**DIRECTIONS**.
Every line containing the string "maxima" is to be copied from the records.

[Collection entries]

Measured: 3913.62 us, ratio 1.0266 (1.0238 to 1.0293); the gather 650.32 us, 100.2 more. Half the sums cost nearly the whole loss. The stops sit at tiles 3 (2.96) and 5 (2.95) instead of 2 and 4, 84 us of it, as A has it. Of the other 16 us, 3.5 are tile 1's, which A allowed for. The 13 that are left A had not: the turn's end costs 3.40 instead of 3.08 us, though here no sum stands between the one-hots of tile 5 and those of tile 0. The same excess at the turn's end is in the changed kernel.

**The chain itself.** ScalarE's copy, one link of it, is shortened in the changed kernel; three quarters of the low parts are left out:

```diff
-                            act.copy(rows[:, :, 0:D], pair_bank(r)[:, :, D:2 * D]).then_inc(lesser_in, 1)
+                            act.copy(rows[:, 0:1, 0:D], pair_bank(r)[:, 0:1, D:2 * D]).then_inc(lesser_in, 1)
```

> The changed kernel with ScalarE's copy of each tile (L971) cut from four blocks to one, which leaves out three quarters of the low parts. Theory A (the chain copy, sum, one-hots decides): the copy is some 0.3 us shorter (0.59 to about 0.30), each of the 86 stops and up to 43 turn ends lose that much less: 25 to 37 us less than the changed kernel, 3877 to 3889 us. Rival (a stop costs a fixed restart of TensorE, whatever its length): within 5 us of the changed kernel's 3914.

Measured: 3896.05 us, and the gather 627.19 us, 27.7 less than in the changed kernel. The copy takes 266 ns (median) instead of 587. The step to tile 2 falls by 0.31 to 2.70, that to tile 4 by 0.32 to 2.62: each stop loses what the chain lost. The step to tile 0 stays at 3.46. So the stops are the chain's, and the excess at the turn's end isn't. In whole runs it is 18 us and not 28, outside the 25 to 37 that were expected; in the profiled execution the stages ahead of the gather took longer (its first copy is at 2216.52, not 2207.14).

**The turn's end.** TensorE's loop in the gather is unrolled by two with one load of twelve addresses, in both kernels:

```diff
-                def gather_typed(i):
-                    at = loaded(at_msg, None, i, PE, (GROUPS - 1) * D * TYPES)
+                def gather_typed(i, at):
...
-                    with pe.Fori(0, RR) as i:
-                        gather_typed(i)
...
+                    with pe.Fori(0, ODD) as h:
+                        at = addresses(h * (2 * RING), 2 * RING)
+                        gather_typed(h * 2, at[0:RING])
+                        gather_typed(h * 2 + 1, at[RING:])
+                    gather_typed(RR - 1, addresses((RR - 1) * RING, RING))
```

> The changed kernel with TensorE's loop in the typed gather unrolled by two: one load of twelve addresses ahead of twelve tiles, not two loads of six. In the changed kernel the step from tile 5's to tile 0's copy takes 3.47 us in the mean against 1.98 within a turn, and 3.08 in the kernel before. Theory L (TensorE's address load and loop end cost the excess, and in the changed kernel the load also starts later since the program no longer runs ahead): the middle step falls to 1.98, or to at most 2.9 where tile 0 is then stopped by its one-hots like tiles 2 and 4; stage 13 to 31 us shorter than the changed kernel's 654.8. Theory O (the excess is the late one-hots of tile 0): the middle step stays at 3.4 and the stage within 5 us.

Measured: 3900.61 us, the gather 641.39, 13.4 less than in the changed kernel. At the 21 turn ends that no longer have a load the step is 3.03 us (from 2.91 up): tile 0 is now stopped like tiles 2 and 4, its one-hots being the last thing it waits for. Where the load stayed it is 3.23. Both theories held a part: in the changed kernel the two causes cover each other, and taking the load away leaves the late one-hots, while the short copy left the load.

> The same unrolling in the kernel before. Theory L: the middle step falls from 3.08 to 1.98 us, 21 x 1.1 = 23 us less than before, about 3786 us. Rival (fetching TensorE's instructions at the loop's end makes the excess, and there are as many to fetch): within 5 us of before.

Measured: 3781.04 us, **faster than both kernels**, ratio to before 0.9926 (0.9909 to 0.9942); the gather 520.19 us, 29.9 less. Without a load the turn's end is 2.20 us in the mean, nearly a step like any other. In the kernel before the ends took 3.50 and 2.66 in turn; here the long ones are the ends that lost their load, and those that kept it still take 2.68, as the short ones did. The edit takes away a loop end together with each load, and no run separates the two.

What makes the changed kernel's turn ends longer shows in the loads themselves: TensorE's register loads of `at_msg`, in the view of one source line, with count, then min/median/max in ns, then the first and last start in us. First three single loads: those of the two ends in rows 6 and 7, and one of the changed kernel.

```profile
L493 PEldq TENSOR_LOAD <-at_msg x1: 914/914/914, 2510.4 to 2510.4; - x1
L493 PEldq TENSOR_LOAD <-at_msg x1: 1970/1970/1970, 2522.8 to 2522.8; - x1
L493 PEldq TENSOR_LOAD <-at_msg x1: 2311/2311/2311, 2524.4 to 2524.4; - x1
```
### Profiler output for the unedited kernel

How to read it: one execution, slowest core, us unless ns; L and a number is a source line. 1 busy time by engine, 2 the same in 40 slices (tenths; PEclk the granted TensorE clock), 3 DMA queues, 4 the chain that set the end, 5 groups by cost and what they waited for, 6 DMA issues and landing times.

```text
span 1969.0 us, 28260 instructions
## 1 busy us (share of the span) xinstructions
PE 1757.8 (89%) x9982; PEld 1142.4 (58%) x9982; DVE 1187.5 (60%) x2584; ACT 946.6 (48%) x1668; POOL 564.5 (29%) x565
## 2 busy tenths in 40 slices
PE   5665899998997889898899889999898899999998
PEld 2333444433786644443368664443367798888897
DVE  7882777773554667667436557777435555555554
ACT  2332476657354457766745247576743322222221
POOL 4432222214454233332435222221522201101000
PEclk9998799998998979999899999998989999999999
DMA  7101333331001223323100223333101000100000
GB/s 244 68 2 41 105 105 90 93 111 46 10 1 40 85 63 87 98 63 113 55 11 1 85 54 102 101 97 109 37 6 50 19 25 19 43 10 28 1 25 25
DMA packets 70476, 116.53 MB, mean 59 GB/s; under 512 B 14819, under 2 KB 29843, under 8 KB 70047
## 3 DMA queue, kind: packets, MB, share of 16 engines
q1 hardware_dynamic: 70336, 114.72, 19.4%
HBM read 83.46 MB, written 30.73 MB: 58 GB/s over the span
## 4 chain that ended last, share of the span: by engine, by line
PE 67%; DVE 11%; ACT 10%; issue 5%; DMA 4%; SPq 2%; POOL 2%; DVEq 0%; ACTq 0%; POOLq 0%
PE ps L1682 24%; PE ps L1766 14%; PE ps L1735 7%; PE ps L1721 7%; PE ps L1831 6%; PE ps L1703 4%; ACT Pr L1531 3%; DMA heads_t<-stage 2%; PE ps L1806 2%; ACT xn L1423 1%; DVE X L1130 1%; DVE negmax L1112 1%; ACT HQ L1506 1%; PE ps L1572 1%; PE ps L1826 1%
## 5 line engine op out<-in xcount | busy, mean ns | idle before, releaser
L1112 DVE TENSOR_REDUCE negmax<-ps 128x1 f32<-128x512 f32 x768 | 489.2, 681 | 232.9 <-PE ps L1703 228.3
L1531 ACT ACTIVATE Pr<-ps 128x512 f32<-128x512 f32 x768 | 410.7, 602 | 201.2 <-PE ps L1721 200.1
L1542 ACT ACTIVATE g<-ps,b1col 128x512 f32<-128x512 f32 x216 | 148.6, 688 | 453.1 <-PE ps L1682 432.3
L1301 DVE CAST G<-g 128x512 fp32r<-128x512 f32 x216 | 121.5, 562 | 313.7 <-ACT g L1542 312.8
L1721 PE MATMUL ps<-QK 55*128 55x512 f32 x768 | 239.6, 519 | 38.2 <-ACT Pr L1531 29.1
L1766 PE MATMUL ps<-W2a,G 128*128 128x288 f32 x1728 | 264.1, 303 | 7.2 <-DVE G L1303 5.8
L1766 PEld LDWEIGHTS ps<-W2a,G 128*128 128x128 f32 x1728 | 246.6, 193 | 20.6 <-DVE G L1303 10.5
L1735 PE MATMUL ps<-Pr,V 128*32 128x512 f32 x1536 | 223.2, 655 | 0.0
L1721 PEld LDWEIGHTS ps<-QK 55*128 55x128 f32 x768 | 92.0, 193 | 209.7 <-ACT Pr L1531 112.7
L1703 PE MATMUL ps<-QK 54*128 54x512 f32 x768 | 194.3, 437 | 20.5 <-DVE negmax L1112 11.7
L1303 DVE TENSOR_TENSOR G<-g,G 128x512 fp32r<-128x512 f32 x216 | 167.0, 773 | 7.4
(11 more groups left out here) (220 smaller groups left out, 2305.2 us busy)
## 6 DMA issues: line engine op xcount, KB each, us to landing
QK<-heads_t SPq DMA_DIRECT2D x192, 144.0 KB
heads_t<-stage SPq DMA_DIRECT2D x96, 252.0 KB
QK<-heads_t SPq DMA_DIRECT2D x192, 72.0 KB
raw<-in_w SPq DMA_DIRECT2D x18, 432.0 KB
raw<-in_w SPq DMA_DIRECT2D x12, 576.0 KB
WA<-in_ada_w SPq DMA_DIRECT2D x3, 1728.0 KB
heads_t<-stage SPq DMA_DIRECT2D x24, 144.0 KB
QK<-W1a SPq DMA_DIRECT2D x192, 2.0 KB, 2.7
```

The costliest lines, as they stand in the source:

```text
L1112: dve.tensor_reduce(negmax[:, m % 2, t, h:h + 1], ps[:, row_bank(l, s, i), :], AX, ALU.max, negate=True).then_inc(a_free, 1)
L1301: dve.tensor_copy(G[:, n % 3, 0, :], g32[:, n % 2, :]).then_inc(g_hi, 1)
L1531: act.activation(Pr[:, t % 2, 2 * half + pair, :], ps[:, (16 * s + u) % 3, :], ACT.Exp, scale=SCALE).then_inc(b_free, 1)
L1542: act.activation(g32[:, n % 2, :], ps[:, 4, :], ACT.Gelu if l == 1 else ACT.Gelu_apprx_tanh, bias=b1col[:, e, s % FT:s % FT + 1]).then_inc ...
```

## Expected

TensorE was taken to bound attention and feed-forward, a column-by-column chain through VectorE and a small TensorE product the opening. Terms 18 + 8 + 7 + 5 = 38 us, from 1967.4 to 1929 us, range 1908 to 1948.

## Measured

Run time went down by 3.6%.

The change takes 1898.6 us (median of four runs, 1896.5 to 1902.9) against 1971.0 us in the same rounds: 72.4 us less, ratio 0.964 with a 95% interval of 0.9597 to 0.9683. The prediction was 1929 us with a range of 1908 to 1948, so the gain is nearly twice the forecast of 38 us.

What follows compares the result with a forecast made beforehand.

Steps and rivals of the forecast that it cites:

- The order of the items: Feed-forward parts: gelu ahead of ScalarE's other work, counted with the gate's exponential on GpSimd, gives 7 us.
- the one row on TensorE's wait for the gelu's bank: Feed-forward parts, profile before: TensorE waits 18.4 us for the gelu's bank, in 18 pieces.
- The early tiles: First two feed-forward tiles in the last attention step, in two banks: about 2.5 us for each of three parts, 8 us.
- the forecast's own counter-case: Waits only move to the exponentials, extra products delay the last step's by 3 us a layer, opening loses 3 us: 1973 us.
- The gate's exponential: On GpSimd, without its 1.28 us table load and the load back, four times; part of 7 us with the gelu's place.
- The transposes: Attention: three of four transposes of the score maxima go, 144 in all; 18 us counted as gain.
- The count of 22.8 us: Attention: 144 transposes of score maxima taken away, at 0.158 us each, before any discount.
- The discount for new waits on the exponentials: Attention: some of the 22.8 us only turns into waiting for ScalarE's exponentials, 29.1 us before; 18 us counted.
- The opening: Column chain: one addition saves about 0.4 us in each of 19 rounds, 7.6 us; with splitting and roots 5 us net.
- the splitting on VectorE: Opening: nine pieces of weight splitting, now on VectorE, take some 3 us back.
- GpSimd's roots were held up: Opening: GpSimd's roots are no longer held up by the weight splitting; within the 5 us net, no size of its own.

**TASK ANSWER**.
- The transposes: Attention: three of four transposes of the score maxima go, 144 in all; 18 us counted as gain.
- The count of 22.8 us: Attention: 144 transposes of score maxima taken away, at 0.158 us each, before any discount.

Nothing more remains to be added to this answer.